Every summer as I drive from Colorado down into Nebraska and beyond, I break out into a great sweat and need to crank the car A/C. Even at midnight when the temperature drops into the sixties, I still can’t stand the humidity and need to continue the air conditioning. But within two days, I am comfortable with the higher humidity and I enjoy a regular Eastern summer with no difficulty. As July progresses and things get hotter, I am usually visiting a portion of my family with no A/C, so my body continues to adapt. There are a few days when the temperature is so high that I get uncomfortable, but then I spray myself with the garden hose and drink a gallon of water with ice cubes and all is well. I also take advantage of the natural cycle of the environment. In the US Northeast and Canada, and even more in the Western desert areas, the temperature usually drops at night. So non-A/C users take advantage of this fact to open all their windows, and use large fans (100 watts) to exhaust heat and draw in cool air to chill the entire interior contents of their homes.

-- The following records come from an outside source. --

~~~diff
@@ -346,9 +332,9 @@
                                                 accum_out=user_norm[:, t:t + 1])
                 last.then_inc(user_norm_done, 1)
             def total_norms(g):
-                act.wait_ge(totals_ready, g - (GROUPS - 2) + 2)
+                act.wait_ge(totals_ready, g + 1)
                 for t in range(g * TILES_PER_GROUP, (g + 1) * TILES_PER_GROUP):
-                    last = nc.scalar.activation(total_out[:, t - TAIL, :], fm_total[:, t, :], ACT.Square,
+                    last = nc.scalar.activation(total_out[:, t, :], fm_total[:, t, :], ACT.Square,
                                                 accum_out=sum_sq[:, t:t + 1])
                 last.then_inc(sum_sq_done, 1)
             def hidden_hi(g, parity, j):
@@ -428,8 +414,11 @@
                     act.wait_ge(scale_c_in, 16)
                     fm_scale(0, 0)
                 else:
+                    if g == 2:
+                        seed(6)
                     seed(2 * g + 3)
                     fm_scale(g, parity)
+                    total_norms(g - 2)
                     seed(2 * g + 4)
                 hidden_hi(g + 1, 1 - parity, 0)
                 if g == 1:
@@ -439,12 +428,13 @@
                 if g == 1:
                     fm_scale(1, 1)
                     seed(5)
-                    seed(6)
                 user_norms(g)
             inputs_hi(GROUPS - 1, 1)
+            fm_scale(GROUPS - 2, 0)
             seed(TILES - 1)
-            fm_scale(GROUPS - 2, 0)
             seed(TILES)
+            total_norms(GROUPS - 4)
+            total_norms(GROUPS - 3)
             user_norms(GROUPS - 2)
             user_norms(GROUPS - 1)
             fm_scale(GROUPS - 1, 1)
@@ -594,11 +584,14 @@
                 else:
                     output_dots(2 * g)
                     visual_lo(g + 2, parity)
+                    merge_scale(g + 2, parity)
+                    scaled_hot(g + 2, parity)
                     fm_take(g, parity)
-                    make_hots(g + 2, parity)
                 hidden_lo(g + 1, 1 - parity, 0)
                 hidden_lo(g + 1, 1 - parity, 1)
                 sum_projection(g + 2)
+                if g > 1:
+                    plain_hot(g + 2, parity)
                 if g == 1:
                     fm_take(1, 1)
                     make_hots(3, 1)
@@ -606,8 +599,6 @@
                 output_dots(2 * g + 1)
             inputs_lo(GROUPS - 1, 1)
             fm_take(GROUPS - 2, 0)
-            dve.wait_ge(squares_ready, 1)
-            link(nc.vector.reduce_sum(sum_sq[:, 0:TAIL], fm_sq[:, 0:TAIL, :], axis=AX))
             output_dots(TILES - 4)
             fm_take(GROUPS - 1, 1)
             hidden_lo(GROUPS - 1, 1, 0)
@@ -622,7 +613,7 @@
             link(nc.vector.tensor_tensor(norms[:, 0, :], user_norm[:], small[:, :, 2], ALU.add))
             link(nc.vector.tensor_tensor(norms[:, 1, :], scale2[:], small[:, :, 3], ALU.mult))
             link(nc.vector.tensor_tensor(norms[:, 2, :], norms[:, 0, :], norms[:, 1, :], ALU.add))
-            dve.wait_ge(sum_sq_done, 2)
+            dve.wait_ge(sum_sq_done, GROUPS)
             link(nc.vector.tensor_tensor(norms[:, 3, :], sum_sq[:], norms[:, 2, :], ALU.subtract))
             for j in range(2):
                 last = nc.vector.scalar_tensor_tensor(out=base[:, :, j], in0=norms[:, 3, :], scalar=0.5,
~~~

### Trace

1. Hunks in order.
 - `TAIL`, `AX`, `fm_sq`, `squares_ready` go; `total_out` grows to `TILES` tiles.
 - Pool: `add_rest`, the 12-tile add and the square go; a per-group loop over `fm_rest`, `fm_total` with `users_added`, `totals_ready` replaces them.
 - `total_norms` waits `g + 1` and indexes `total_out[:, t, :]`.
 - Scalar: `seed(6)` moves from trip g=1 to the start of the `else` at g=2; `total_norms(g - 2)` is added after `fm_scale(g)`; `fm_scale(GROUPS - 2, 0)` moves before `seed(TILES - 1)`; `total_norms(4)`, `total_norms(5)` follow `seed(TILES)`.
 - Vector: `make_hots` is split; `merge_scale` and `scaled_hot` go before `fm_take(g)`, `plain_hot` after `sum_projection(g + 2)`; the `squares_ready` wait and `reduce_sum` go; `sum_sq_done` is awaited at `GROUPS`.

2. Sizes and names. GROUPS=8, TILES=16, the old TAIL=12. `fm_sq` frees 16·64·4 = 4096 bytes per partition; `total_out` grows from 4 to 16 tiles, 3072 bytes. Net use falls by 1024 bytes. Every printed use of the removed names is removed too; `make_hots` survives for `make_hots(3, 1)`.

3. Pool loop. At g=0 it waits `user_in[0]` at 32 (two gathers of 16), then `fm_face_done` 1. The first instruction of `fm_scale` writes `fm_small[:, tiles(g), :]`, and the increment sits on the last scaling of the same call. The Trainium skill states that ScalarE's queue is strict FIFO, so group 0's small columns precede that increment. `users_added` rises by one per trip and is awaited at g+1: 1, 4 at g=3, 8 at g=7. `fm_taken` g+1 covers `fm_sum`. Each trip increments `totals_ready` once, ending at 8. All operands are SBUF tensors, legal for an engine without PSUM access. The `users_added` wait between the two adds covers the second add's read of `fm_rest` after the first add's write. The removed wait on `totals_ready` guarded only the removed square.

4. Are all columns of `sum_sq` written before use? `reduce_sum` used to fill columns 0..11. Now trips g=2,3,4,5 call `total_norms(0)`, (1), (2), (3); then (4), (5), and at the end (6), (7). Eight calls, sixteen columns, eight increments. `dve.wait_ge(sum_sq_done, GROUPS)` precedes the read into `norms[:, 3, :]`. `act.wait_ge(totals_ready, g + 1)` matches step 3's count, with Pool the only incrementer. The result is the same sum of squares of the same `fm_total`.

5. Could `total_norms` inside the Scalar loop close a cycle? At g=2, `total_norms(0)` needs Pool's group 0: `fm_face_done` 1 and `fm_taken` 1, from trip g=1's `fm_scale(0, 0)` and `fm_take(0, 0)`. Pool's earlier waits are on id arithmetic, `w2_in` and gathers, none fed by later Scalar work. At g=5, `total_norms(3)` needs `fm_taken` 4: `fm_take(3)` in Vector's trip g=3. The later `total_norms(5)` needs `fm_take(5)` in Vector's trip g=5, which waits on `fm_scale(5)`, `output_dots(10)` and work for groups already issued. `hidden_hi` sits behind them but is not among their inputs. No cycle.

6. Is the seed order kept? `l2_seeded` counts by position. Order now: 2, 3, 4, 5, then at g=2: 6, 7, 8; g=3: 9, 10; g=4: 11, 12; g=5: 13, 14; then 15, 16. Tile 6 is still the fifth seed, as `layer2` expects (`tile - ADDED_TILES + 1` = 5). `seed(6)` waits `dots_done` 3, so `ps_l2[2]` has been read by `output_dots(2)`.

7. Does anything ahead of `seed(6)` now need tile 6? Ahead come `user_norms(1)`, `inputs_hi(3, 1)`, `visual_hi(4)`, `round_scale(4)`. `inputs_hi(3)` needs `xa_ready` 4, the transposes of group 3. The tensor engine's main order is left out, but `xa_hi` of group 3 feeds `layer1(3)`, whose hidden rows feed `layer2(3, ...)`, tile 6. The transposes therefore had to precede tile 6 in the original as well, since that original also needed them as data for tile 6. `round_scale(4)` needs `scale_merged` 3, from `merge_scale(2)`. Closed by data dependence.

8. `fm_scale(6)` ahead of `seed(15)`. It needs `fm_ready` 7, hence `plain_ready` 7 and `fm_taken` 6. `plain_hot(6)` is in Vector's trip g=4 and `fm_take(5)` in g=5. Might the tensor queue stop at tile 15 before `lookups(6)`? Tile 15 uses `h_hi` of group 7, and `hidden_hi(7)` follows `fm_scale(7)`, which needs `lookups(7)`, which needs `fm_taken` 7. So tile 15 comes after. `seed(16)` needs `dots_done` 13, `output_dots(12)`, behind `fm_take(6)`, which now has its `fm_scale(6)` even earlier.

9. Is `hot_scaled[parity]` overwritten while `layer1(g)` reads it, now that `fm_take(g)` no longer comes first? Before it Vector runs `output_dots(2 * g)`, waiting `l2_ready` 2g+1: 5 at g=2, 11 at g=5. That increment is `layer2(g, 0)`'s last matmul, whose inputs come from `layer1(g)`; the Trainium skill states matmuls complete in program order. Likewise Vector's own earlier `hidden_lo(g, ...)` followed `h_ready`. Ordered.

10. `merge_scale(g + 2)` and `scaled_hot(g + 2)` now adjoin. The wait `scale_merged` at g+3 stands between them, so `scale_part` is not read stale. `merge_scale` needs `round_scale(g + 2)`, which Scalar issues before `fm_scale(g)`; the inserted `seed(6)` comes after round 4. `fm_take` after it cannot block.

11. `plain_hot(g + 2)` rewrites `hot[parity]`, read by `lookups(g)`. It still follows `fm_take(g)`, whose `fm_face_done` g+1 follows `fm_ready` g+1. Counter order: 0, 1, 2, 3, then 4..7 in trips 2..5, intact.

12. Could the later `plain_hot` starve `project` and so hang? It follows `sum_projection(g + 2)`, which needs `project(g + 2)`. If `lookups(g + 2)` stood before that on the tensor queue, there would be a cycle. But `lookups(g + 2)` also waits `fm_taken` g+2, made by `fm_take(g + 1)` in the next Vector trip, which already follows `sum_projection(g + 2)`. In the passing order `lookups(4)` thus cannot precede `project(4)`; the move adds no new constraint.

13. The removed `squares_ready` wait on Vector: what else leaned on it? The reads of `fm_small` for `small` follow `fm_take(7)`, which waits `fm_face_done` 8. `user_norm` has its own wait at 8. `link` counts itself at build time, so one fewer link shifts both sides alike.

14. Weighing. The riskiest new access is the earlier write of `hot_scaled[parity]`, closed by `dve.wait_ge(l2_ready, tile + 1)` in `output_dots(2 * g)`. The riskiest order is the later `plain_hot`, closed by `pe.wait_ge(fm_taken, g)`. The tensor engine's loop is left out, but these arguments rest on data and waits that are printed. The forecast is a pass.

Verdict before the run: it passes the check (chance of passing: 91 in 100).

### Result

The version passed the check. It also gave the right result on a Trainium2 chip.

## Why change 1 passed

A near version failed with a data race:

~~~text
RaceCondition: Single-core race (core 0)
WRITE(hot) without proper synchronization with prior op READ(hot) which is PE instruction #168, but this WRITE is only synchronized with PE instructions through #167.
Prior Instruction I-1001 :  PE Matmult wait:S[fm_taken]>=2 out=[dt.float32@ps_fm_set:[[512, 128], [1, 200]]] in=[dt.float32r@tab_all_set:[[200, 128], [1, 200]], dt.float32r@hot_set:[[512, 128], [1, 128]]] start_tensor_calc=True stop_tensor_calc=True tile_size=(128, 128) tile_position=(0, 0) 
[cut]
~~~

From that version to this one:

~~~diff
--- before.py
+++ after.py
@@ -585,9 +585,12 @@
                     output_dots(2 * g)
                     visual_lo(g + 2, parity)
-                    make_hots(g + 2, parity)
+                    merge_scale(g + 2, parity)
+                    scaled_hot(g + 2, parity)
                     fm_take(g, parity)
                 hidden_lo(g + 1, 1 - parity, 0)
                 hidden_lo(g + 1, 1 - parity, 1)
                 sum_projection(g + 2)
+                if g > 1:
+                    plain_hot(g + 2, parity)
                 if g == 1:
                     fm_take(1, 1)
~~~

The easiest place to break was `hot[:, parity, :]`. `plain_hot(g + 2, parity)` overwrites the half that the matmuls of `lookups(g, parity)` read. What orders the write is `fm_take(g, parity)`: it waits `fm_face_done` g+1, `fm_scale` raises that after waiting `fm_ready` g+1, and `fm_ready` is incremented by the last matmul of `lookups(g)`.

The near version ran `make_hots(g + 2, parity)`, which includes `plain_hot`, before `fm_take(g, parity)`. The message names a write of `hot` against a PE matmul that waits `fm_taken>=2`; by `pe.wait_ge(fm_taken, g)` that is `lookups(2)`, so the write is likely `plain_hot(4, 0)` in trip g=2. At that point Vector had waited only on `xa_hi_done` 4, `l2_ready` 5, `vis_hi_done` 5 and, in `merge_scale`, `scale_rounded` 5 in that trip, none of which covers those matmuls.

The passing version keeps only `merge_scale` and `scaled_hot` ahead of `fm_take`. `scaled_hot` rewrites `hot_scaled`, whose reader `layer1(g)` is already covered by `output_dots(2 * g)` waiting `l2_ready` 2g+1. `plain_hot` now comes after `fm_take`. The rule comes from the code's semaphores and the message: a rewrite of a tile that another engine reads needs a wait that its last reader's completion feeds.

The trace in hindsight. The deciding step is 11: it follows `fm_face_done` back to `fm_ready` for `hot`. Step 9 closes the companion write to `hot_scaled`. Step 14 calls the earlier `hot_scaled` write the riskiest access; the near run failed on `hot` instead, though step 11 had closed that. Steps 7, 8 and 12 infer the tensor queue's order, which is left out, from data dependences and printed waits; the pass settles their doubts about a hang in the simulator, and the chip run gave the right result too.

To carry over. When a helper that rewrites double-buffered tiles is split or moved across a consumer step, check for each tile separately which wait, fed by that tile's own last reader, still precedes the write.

A 100 watt fan blowing outwards from your highest window is pulling in night air from all other windows that is 10+ degrees cooler than your house. By sucking in thousands of cubic feet of cool air per minute, this fan is doing almost as much cooling as the 3,000 watt air conditioning unit that does the same job during the day time. The Naturally Cool crowd also makes a point of enjoying more outdoor food cooking and clothes drying on hot days, to further reduce indoor heat sources. This is to be contrasted with the behavior of Air Conditioning addicts, who set their thermostats to a silly temperature below 80 and let that baby run, night or day. They might turn it off at night, but forget to open the windows, so they miss out on the free night-time cooling. I remember staying over at one friend’s house in June and heading out for a midnight errand. It was so cool outside that I needed a sweater. Yet his air conditioner was still running, pumping out the remaining heat from the 90-degree sunny day that had just passed.
Meanwhile his body was not bothering adapt to summertime heat and humidity, because his house was always refrigerator-like inside. All of this is completely unnecessary! The Mustachian Way is to think of Air Conditioning as a pleasant luxury to be used when all other efforts fail. Much like a car. It should be an exciting moment in your household, when every one is drinking their gallon-sized containers of icewater, wearing comfortable and summery outfits of bare feet and tanktops, and the ceiling fan is running, when you proclaim, “God Dammit it is hot today!! Let’s turn on the AIR CONDITIONING!! Then you run it for an hour or two, and the sun goes behind a tree, and you shut it back off again. And you open the windows that night and run the fan and go on with your lives. If this sounds like too much hassle to you, grow some Frugality Muscles, punch yourself in the face, and try again. This is my Earth you are messing with, and your own Money Mustache you are burning off in the boiler of your local Coal-fired power plant.